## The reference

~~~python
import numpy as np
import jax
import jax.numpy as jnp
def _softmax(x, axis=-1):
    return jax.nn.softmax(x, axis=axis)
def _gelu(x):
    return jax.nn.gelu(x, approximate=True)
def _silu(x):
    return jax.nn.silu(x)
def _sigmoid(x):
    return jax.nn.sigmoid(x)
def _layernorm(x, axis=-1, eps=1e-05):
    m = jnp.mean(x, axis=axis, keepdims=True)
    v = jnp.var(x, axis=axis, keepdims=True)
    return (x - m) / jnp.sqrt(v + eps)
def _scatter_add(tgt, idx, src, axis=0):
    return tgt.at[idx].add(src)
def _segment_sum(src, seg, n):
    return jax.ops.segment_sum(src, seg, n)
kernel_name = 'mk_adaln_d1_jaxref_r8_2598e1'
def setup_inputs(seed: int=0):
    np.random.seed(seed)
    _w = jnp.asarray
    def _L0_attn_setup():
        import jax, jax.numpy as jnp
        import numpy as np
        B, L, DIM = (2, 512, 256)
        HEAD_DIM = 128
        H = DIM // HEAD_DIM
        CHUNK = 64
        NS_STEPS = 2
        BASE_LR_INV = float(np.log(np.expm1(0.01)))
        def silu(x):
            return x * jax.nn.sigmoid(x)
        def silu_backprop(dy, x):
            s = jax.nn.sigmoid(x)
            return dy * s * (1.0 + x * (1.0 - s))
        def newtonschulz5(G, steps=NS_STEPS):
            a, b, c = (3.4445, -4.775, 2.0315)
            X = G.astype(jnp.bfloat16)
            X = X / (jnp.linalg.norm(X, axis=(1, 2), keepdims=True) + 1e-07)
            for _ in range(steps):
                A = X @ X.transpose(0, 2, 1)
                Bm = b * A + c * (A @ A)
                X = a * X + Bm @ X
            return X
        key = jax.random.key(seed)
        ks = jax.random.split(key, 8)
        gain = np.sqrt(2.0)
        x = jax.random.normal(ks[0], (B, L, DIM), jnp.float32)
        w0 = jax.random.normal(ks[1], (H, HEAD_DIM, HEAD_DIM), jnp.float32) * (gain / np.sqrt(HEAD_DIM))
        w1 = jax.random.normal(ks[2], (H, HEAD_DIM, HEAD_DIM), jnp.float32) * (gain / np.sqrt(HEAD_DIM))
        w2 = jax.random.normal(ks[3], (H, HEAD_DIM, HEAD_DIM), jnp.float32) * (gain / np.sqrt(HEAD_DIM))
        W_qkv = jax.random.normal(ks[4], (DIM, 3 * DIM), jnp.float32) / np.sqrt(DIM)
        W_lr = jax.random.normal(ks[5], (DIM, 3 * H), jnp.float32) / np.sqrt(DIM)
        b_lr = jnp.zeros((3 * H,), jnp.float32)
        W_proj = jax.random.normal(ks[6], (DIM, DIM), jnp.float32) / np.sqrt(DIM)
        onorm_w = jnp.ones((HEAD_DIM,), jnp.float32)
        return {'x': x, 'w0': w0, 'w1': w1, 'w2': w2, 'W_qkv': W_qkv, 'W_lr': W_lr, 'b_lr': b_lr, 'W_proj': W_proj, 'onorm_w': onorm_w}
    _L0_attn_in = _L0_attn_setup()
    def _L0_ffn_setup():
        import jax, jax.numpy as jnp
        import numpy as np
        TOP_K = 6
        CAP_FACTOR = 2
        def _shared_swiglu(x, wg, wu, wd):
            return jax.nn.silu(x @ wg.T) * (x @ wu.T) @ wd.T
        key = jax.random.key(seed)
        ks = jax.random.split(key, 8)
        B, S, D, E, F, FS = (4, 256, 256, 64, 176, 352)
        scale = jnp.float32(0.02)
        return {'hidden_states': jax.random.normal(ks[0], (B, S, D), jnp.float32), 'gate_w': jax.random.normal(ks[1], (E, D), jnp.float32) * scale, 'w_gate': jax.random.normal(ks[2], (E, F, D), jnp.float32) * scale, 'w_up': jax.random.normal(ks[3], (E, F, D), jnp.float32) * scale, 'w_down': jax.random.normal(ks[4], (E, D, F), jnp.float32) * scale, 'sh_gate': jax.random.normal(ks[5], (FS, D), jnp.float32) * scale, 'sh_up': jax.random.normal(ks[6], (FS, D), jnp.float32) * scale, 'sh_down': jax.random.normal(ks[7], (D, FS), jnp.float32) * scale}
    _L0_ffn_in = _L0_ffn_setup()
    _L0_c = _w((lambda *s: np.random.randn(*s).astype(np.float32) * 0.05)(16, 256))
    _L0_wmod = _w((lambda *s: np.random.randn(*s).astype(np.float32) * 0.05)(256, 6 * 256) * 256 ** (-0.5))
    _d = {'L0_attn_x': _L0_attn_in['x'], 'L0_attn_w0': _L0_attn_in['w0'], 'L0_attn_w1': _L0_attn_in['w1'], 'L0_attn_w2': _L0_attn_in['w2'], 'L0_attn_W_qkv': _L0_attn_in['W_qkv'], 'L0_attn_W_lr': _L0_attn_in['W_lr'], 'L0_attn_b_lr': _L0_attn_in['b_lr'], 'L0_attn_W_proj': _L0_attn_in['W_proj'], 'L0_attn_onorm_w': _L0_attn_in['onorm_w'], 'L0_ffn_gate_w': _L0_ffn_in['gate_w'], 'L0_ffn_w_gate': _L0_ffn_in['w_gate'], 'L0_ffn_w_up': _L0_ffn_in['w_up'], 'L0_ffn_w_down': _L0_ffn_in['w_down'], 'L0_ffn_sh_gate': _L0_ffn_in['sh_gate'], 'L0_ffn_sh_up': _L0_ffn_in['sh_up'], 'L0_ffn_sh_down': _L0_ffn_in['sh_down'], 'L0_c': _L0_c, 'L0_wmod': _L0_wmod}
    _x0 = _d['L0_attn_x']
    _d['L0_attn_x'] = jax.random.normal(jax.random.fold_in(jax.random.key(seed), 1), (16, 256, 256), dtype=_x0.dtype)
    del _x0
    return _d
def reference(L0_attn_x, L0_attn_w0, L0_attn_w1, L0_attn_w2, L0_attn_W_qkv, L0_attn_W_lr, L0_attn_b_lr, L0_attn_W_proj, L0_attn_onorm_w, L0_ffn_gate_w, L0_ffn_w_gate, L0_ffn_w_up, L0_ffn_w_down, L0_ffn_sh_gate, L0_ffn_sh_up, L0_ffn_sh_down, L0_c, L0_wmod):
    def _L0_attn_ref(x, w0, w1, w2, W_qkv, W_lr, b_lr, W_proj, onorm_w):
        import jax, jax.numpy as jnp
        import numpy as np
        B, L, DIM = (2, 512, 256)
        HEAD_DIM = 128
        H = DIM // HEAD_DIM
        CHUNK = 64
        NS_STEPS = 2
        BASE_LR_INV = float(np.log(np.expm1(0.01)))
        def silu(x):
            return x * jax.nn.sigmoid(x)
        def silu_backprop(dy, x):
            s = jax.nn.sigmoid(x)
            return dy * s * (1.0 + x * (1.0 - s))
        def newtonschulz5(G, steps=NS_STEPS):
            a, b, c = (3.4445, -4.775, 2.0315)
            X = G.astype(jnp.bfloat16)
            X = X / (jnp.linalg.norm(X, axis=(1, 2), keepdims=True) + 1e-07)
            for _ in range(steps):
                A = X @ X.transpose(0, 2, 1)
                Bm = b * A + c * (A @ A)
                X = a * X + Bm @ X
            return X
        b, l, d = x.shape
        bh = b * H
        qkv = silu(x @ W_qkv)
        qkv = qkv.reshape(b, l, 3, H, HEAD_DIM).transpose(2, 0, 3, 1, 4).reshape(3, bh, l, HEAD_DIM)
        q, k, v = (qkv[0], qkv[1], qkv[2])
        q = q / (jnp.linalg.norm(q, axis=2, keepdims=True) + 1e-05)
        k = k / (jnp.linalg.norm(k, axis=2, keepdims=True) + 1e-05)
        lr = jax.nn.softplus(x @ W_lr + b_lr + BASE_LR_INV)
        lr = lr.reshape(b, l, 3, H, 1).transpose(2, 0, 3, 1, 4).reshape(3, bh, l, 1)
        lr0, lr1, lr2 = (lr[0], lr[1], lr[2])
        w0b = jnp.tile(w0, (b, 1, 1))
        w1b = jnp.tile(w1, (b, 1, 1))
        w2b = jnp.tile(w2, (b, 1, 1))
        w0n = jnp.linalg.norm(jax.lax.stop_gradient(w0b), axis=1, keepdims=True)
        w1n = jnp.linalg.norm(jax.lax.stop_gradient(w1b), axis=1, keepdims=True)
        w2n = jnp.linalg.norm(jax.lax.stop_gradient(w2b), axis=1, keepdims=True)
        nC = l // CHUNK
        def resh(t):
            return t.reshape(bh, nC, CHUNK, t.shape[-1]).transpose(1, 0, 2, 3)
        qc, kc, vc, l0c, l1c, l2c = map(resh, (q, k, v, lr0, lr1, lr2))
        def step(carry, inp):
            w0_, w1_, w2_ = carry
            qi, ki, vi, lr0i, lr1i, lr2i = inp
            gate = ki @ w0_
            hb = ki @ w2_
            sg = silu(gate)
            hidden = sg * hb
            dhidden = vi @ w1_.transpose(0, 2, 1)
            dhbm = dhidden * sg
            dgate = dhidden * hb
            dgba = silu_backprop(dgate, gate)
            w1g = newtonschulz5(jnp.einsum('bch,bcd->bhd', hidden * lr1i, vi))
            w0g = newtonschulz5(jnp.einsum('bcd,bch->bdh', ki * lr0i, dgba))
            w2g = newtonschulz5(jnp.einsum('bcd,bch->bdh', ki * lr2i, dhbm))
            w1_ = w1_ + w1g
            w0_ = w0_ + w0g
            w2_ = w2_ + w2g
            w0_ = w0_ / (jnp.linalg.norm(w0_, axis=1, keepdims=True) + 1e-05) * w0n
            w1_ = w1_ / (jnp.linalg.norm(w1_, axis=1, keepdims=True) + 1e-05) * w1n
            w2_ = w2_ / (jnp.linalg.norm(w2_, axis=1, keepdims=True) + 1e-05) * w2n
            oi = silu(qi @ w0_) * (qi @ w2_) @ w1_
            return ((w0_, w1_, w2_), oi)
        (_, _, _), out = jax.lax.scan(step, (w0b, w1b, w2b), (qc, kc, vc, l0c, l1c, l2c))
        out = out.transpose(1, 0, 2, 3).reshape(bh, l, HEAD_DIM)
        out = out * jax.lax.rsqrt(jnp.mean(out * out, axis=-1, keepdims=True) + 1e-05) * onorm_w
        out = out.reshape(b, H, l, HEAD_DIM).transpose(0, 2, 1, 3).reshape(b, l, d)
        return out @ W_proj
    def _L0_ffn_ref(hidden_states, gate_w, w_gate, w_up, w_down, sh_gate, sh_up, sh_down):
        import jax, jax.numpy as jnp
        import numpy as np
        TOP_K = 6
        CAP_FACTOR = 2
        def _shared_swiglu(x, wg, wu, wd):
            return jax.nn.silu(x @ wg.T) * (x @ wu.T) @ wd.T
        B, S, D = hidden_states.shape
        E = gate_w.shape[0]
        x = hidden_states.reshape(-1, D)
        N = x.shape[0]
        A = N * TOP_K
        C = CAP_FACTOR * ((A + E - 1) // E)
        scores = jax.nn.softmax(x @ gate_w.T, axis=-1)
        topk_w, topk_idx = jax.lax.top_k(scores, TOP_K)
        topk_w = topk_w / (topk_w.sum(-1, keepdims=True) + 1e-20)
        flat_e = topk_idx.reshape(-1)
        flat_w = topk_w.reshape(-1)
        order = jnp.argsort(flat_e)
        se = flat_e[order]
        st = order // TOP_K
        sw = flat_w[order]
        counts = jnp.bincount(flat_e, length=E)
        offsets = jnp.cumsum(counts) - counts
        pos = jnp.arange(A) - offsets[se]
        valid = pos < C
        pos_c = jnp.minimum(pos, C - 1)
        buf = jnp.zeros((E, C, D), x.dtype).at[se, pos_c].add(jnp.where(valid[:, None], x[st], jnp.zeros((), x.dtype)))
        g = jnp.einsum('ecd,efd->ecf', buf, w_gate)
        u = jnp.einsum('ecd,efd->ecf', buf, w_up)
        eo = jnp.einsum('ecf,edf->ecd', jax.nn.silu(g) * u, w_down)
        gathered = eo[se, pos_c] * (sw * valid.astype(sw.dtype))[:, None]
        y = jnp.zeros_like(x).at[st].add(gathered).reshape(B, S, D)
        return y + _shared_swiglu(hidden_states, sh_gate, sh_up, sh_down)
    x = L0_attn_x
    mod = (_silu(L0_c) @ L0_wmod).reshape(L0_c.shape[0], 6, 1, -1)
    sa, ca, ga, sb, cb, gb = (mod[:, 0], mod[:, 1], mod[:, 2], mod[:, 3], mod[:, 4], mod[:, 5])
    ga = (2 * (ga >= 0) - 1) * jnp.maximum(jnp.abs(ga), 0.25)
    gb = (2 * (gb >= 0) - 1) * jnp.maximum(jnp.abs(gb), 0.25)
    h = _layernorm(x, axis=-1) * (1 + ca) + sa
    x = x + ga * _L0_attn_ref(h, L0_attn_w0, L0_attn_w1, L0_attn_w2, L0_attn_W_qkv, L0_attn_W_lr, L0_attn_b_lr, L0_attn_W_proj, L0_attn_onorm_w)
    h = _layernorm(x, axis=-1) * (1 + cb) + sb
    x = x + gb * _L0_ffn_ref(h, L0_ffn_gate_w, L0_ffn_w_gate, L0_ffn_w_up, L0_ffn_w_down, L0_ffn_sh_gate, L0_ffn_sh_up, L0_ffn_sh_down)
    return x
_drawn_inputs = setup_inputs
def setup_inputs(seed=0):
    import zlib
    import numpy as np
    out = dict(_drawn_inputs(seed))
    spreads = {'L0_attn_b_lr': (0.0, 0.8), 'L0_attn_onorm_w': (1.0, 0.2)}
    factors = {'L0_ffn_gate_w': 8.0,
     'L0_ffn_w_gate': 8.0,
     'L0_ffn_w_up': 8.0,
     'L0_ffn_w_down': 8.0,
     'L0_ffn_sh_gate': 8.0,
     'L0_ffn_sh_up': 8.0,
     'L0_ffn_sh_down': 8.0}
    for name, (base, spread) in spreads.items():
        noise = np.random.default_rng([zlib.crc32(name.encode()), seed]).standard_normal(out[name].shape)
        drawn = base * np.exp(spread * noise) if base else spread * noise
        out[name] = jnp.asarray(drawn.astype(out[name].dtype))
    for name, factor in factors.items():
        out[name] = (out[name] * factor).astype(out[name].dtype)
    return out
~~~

→ **Task brief**
Only the lines from the first line of the material above through the line that contains "return jax.nn.sigmoid(x)" should be quoted, each one exactly.

→ **Answer below**
## The reference

~~~python
import numpy as np
import jax
import jax.numpy as jnp
def _softmax(x, axis=-1):
    return jax.nn.softmax(x, axis=axis)
def _gelu(x):
    return jax.nn.gelu(x, approximate=True)
def _silu(x):
    return jax.nn.silu(x)
def _sigmoid(x):
    return jax.nn.sigmoid(x)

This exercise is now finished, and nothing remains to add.